2. Material and methods
2.1. Experimental model
Hprt-Cre mice were purchased from The Jackson Laboratory (#004302) and crossed onto C57BL6 for at least 10 generations. Ai14 mice (Rosa26-LoxP-STOP-LoxP-tdTomato) and LSL-p21 mice (Col1a1-LoxP-STOP-LoxP-p21) were described previously [16,33]. Female Hprt-Cre/+ mice were crossed with LSL-p21/+; Ai14/Ai14 males to generate LSL-p21/+ Ai14/+ mice (p21OE) and Ai14/+ littermates (control). In both p21OE and control mice, the LoxP-STOP-LoxP (LSL) cassettes in front of the p21 transgene and tdTomato transgene are recombined by Hprt-Cre in the oocyte. All resultant experimental mice did not express Hprt-Cre themselves. Both male and female mice were used in experiments at 2–3 months of age. Experimental procedures involving laboratory mice were reviewed and approved by the Institutional Animal Care and Use Committee of the Mayo Clinic.
2.2. Tissue processing
Immediately following euthanasia, skeletal muscles were excised and weighed, then pinned to a cork block at resting length, covered with Tissue Tek Optimal Cutting Temperature (OCT) compound (Sakura Finetek, Torrance, CA, USA), and quickly frozen in liquid nitrogen-cooled isopentane and stored at −80 °C for histochemical analysis. Additional skeletal muscles and organs were collected and flash frozen in cryotubes and stored at −80 °C for RNA and protein extraction. Blood was collected with a 27G x ½” Monoject needle (Covidien, Dublin, Ireland) via the vena cava. After blood was collected, it was stored on ice and spun down in a centrifuge.

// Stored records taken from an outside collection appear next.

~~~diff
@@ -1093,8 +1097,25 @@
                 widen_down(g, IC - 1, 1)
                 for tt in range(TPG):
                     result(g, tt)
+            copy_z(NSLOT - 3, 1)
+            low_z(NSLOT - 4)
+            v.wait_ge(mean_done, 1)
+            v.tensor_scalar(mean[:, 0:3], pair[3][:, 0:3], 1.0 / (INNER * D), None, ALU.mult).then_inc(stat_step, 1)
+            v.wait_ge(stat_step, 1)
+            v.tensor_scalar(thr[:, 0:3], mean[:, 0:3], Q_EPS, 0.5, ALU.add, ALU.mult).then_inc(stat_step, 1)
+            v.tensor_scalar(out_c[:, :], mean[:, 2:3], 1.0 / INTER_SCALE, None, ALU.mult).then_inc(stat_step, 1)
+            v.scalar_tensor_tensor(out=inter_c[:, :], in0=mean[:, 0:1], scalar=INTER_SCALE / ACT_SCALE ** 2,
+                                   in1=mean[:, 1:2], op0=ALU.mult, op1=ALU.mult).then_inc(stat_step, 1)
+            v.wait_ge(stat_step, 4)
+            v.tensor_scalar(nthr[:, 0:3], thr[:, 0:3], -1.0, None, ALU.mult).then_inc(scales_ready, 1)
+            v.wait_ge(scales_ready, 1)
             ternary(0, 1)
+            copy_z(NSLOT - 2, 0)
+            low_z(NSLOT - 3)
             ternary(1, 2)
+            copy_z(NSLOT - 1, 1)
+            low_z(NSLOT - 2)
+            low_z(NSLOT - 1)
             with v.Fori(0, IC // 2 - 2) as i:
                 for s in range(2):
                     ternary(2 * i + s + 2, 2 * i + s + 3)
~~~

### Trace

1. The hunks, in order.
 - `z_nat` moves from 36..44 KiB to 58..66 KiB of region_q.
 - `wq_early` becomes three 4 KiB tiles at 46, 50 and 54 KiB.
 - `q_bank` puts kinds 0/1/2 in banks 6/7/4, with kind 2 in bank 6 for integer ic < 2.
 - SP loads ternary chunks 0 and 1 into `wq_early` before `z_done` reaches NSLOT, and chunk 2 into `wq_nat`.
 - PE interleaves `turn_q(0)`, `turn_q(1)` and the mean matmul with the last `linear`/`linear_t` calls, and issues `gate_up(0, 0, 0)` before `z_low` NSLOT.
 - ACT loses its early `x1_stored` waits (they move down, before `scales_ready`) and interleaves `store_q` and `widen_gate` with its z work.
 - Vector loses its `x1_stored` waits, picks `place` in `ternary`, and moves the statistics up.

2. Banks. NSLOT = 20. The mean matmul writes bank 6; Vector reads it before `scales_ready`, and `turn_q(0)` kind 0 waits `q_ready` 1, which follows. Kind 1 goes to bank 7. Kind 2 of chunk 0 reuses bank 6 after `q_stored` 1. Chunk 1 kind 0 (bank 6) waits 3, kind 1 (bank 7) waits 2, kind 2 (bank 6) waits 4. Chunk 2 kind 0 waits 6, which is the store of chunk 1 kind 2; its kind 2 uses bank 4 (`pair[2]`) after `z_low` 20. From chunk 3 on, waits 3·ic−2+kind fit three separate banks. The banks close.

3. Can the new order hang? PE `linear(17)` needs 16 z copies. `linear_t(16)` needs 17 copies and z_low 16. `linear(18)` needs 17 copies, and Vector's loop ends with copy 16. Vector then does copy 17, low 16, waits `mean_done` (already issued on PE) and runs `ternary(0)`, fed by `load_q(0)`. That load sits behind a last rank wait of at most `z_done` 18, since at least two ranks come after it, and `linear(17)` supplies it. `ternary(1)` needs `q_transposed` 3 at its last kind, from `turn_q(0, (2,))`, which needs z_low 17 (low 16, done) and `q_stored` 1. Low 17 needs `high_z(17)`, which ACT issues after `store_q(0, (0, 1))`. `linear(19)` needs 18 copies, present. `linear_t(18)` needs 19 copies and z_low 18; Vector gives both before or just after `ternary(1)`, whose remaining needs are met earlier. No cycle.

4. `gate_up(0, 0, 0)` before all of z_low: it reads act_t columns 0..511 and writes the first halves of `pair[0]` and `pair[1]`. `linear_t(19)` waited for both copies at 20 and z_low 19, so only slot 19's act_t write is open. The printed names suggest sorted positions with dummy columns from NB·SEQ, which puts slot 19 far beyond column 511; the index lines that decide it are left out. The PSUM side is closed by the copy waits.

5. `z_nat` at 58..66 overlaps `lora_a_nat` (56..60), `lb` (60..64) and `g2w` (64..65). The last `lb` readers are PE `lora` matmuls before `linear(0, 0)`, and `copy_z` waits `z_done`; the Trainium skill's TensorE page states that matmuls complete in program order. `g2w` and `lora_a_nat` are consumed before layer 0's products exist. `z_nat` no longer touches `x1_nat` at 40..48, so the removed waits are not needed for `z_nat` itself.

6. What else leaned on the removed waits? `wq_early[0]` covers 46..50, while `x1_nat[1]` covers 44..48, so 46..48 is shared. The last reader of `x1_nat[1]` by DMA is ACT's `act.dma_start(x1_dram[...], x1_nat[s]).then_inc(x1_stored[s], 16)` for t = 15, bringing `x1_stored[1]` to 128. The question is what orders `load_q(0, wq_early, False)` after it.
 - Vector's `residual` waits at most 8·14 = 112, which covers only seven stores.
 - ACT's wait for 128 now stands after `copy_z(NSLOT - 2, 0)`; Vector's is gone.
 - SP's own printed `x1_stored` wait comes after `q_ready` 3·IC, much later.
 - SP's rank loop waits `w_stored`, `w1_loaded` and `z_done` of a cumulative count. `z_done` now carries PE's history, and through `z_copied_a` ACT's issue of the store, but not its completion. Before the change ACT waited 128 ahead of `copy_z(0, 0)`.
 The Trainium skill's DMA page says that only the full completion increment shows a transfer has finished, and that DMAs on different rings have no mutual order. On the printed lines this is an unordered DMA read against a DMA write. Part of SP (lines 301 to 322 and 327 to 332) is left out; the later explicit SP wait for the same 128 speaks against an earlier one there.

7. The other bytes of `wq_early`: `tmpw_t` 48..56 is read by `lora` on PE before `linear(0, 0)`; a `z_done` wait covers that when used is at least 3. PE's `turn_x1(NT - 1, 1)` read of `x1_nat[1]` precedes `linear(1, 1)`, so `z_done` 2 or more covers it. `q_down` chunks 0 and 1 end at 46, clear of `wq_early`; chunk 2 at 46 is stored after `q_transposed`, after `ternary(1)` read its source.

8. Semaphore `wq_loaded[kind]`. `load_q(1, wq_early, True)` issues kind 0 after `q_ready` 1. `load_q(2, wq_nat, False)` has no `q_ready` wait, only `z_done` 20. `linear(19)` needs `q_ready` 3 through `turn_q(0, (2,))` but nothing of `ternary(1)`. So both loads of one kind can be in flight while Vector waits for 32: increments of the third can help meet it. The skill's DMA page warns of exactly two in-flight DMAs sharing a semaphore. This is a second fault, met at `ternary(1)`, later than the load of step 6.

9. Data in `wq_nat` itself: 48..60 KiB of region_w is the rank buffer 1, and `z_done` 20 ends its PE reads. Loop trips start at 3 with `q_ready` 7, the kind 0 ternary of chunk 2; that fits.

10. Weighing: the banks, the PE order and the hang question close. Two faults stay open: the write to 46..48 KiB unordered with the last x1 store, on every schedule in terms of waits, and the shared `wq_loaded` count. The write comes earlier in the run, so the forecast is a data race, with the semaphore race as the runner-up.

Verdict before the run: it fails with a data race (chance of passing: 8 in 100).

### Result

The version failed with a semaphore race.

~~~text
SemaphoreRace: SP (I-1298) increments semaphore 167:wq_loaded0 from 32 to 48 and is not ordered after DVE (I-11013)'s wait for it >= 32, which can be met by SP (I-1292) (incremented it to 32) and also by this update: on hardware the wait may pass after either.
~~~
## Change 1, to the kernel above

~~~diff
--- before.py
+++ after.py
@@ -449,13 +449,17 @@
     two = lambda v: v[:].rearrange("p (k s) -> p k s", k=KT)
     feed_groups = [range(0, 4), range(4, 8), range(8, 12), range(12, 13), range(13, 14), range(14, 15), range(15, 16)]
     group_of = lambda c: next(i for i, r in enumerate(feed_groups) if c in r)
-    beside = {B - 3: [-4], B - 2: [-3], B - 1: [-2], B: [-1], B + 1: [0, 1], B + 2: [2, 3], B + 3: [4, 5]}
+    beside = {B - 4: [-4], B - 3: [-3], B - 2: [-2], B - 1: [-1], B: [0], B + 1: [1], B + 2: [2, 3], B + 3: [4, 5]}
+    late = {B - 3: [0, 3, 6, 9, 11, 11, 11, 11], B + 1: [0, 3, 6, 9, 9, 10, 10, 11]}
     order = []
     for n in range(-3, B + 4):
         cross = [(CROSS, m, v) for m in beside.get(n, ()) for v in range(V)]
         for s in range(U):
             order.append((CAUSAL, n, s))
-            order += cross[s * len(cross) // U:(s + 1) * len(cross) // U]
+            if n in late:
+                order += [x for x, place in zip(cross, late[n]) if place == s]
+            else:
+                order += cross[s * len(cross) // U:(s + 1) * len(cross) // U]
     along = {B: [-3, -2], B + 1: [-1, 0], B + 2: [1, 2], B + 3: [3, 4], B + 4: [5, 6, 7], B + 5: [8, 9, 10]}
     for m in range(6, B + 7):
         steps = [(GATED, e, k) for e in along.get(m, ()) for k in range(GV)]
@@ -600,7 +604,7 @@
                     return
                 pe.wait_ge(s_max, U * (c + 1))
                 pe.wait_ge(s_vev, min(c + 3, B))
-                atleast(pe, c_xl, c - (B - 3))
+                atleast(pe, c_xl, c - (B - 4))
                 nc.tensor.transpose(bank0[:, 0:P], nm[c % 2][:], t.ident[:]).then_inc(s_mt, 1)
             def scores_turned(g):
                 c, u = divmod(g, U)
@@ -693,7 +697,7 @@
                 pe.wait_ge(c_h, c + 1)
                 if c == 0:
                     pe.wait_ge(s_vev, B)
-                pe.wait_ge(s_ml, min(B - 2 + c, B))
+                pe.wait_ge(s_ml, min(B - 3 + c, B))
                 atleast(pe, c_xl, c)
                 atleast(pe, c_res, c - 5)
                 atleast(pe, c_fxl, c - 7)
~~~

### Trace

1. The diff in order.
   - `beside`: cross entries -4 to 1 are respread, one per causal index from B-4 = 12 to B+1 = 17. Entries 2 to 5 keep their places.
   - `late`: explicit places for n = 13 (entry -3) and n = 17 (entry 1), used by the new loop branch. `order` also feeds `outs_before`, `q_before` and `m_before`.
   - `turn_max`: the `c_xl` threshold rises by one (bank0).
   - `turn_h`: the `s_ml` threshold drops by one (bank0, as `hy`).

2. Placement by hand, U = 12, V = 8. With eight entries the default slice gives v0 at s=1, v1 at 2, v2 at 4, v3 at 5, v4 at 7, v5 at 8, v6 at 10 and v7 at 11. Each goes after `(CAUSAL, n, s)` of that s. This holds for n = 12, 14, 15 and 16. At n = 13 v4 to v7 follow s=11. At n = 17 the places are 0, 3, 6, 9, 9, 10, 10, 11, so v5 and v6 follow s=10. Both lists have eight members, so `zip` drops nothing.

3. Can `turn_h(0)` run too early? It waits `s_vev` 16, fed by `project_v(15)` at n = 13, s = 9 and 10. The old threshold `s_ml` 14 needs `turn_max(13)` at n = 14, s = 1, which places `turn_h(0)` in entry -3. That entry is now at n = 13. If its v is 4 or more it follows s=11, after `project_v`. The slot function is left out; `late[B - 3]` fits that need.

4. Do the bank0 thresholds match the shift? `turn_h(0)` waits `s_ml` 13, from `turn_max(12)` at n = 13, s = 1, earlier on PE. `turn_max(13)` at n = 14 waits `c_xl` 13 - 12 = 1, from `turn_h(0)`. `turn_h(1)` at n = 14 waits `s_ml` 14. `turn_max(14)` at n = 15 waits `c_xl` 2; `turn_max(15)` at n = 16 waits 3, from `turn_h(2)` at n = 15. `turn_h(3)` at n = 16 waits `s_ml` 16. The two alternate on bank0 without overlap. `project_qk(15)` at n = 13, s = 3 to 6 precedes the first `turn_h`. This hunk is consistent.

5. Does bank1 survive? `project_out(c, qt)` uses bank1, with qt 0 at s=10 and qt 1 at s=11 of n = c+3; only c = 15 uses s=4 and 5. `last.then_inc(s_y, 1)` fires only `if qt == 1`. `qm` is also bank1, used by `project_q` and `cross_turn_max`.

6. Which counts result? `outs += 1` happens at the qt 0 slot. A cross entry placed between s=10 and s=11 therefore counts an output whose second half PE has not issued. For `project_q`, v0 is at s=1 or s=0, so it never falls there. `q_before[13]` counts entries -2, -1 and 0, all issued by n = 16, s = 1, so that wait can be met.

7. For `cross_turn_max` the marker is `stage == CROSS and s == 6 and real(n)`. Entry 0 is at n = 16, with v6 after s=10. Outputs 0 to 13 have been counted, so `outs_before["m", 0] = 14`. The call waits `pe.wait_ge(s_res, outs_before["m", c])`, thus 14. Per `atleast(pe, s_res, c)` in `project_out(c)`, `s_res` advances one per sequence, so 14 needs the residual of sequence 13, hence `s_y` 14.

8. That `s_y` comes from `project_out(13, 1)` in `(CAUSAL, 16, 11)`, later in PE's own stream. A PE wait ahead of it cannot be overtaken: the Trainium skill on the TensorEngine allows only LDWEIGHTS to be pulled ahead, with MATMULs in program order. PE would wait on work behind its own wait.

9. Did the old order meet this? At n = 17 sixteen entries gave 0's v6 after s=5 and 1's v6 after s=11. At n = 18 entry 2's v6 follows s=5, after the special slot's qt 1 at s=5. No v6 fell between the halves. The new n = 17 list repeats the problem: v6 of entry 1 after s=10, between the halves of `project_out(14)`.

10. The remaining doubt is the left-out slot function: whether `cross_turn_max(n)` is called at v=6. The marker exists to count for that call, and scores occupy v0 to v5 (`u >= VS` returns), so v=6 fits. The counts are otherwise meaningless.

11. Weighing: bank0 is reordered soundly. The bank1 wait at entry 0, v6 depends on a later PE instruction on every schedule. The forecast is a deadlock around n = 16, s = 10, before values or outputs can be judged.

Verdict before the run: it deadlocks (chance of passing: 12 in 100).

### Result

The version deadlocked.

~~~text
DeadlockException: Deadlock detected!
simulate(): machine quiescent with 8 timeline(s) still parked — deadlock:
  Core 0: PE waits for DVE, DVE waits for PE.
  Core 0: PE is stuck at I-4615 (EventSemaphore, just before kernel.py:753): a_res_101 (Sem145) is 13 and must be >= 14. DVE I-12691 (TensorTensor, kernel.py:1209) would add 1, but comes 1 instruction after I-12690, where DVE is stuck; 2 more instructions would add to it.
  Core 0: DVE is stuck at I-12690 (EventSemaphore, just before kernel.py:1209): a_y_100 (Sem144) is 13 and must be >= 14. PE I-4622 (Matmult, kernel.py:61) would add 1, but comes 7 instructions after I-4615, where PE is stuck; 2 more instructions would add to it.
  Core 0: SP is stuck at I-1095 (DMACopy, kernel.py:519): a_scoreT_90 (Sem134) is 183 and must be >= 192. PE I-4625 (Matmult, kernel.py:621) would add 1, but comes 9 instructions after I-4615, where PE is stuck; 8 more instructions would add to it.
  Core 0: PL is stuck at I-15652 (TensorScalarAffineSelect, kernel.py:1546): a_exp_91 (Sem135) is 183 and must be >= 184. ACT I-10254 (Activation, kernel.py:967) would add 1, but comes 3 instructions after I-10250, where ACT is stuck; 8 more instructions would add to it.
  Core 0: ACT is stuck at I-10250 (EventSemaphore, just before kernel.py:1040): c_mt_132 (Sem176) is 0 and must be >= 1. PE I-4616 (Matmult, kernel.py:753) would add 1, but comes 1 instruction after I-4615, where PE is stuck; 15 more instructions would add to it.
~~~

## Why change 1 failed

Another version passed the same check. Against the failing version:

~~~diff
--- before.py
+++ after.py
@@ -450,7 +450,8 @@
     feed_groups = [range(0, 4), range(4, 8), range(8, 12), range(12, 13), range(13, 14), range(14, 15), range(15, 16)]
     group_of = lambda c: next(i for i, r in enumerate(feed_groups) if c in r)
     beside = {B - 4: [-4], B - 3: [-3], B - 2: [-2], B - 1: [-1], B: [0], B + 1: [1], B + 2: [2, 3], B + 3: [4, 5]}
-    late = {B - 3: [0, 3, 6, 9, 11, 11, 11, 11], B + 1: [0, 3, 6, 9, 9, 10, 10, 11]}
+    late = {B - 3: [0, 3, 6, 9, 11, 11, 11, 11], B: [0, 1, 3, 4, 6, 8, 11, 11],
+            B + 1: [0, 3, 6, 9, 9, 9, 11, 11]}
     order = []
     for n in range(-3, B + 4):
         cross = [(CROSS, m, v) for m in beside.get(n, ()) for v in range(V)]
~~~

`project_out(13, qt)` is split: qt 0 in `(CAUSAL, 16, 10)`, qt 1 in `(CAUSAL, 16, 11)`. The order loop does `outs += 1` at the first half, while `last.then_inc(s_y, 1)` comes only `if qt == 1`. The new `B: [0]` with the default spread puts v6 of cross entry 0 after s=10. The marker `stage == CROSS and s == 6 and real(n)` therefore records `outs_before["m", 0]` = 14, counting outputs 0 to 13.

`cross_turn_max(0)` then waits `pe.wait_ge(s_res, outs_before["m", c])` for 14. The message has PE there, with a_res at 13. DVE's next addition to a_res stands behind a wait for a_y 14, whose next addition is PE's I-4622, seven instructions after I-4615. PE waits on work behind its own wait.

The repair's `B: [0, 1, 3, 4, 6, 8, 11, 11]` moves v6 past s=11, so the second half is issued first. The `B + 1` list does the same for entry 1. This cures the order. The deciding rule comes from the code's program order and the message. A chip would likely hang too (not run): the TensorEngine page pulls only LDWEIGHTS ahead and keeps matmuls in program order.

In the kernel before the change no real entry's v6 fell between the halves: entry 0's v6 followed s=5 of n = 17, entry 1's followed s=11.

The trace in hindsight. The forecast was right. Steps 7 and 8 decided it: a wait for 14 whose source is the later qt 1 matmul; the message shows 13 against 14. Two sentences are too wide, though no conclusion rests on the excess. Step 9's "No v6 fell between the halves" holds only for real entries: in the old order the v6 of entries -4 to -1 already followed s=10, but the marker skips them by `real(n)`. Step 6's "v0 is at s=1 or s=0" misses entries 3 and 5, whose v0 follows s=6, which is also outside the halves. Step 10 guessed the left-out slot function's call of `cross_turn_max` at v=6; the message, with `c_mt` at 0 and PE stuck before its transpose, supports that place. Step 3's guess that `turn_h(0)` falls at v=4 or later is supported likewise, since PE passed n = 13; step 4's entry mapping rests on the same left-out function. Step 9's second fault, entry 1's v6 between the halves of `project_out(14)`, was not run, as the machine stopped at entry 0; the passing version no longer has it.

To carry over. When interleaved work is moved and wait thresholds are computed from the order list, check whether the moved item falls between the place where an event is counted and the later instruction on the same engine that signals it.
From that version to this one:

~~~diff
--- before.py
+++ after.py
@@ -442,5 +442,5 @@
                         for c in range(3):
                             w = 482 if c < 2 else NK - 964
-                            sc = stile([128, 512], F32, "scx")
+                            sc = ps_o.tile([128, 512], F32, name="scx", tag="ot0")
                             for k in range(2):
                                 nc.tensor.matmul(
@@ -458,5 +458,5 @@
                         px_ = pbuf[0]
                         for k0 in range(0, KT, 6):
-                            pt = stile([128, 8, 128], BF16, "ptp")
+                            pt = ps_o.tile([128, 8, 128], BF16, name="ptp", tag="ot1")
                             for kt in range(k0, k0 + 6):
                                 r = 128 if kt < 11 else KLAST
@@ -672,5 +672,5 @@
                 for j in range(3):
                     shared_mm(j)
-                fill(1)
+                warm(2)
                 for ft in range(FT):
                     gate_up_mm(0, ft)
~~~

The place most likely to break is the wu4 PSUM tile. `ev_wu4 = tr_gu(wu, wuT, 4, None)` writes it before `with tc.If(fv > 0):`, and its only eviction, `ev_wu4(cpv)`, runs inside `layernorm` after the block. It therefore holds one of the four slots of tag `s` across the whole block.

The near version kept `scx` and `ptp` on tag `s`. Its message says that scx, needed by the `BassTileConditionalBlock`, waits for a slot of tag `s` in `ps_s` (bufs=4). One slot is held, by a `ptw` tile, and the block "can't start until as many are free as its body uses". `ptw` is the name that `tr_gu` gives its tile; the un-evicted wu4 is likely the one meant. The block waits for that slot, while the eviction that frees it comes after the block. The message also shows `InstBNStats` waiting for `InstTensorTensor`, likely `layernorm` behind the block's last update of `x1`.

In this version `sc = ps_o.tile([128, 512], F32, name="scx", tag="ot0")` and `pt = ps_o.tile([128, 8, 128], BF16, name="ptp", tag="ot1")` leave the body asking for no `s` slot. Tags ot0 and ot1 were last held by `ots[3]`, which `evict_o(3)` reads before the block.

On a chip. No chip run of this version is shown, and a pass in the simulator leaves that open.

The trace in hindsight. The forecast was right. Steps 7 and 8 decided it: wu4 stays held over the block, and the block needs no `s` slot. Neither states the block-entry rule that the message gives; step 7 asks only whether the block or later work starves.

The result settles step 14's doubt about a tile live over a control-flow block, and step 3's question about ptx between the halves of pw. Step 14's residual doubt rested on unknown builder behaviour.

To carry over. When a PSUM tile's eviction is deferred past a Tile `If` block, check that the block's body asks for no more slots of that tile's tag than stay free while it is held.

The top layer of plasma was removed and stored at −80 °C for future analysis.
2.3. Histochemistry
Frozen soleus and plantaris muscles in OCT from female (n = 2–3/group) and male (n = 2–3/group) mice were sectioned using a Leica CM3050 S Cryostat (Leica Biosystems, Deer Park, IL, USA) at a thickness of 7 μm and at −23 °C. Sections were air dried at room temperature for 1 h and stored at −20 °C. To determine total fiber number, fiber type distribution, cross-sectional area, and nuclear number, soleus and plantaris cross sections were incubated in a cocktail of isotype-specific antibodies for MyHC1 anti-Ms IgG2B (1:100, BA.D5) and MyCH2A anti-Ms IgG1 (1:100, SC.71) from Developmental Studies Hybridoma Bank (Iowa City, IA, USA), and anti-dystrophin anti-Rb IgG (1:100, Abcam, St. Louis, MO, USA) for 1 h. Sections were washed with PBS and incubated in the secondary antibodies Alexa Fluor 647 Gt anti-Ms IgG2B (1:200), Alexa Fluor 555 Gt anti-Ms IgG1 (1:200), and Alexa Fluor 488 Gt anti-Ms IgG1 (1:200), from Invitrogen (Carlsbad, CA, USA) for 90 min. SlowFade Gold antifade mountant with DAPI (Invitrogen) was used for DAPI staining and coverslipping. To visualize nuclei with DNA damage, soleus cross sections were thawed at room temperature for 5 min, fixed in 4% PFA in PBS for 10 min, washed with PBS and permeabilized with 0.1% Triton X-100 diluted in PBS for 5 min. Sections were then blocked with 1% BSA in PBS at room temperature for 1 h and incubated overnight at 4 °C with anti-dystrophin (mouse IgG2B, 1:100; Abcam) and anti-γH2AX (Rabbit IgG, 1:300; Cell Signaling Technology, Inc. Danvers, MA, USA) antibodies. The next day, sections were washed with PBS and incubated at room temperature in secondary antibodies Alexa Fluor 647 Gt anti-Ms IgG2B (1:200) and Alexa Fluor 488 Gt anti-Ms IgG (1:200) for 75 min and washed again. SlowFade Gold antifade mountant with DAPI (Invitrogen) was used for DAPI staining and coverslipping. To quantify fibrosis, soleus cross sections were stained with picrosirius red (PSR) for 1 h (Polysciences, Warrington, PA, USA) and rinsed in acetic acid, according to the manufacturer's instructions.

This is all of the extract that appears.